Net sales in the fourth quarter were US$67.1 million, an increase of 6% compared with the previous quarter. For the quarter, mobile storage products accounted for 70% of net sales, mobile communications 22% of net sales and multimedia SoCs 4% of net sales.

Net sales of our mobile storage products, which primarily include flash memory cards, USB flash drives, SSD and embedded flash controllers, increased 21% sequentially in the fourth quarter to US$47.0 million.

Net sales of mobile communication products, which primarily include handset transceivers and mobile TV IC solutions, decreased 28% from the third quarter of 2011 to US$14.6 million this quarter.

Net sales of multimedia SoC products, which are primarily embedded graphics processors, decreased 22% from the third quarter of 2011 to US$3.0 million in the fourth quarter.

Gross and Operating Margins

Gross margin (non-GAAP) increased to 49.8% in the fourth quarter from 49.4% in the third quarter of 2011. GAAP gross margin increased to 49.7% in the fourth quarter from 49.3% in the third quarter of 2011.

Operating expenses (non-GAAP) were US$16.6 million, which was higher than the US$14.8 million expended in the third quarter. Research and development expenditures (non-GAAP) were US$10.8 million, which was higher than the US$8.8 million in the previous quarter. Selling and marketing expenses (non-GAAP) were US$3.6 million, which was higher compared to the US$3.3 million in the previous quarter. General and administrative expenses (non-GAAP) were US$2.2 million, which was lower compared to the US$2.7 million in the previous quarter. Stock-based compensation was US$2.8 million in the fourth quarter, which was less than the US$2.9 million in the third quarter. There were no acquisition-related charges in the fourth quarter.

Operating margin (non-GAAP) was 25.1%, a decrease from 26.0% in the previous quarter. GAAP operating margin was 21.0% for the fourth quarter, a decrease from the 21.4% in the third quarter.

Other Income and Expenses

Net total other income (non-GAAP) was US$0.2 million, unchanged from the third quarter. GAAP net total other expense was US$0.8 million, a decrease from a net total other income of US$7.8 million in the third quarter. The decrease in GAAP net total other income was primarily due to a foreign exchange loss in the fourth quarter of US$1.1 million compared to a foreign exchange gain in the third quarter of US$7.6 million.

Earnings

Net income (non-GAAP) was US$16.1 million this quarter, an increase from US$13.6 million in the third quarter. Diluted earnings per ADS (non-GAAP) were US$0.47 in the fourth quarter, an increase from US$0.40 in the third quarter.
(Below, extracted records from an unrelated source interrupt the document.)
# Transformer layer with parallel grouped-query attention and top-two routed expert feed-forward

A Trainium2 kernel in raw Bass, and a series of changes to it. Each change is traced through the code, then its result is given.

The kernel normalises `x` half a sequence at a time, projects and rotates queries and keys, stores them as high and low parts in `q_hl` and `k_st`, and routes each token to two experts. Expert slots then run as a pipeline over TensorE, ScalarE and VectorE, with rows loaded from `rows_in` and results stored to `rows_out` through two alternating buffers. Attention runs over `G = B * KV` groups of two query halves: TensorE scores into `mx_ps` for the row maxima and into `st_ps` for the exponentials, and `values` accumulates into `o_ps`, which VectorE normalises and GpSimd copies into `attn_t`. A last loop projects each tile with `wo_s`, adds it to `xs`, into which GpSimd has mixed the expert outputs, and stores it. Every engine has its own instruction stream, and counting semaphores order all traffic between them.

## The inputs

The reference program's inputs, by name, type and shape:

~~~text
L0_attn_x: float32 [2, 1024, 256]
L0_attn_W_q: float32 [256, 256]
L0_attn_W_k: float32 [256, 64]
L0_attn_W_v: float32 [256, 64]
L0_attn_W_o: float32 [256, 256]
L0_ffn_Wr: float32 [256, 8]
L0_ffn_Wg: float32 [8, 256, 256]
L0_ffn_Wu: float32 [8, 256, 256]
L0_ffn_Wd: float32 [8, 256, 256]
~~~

GAAP net income was US$12.2 million during the fourth quarter, a decrease from the net income of US$18.3 million in the third quarter. Diluted GAAP earnings per ADS in the fourth quarter were US$0.37, a decrease from US$0.56 in the previous quarter.

Balance Sheet

Cash, cash equivalents, and short-term investments increased to US$91.7 million at the end of the fourth quarter from US$69.8 million at the end of the third quarter of 2011.

Cash Flow

Our cash flows were as follows:

3 months ended December 31, 2011
(In US$ millions)
Net income 12.2
Depreciation & amortization 1.4
Changes in operating assets and liabilities 7.2
Others 2.2
Net cash provided by (used in) operating activities 23.0
Acquisition of property and equipment (2.2)
Others  (0.1)
Net cash provided by (used in) investing activities (2.3)
Others
0.4
Net cash provided by (used in) financing activities 0.4
Effects of changes in foreign currency exchange rates on cash 0.4
Net increase (decrease) in cash and cash equivalents  21.5
Pro-forma adjustment for foreign exchange translation 0.4
Pro-forma net increase (decrease) in cash and cash equivalents 21.9

During the fourth quarter of 2011, we had US$2.2 million of capital expenditures primarily relating to the purchase of testing equipment, software and design tools. 

Business Outlook:

Silicon Motion's President and CEO, Wallace Kou, added:

"2011 was another outstanding year for Silicon Motion and we are excited and proud to have delivered a strong 69% revenue growth, especially when global economic conditions were challenging. We are therefore also excited about generating further growth in 2012 from our card controllers, as well as new growth products such as LTE transceivers and eMMC controllers. We believe our new growth products could account for about a quarter of our total revenue this year and perhaps more next year.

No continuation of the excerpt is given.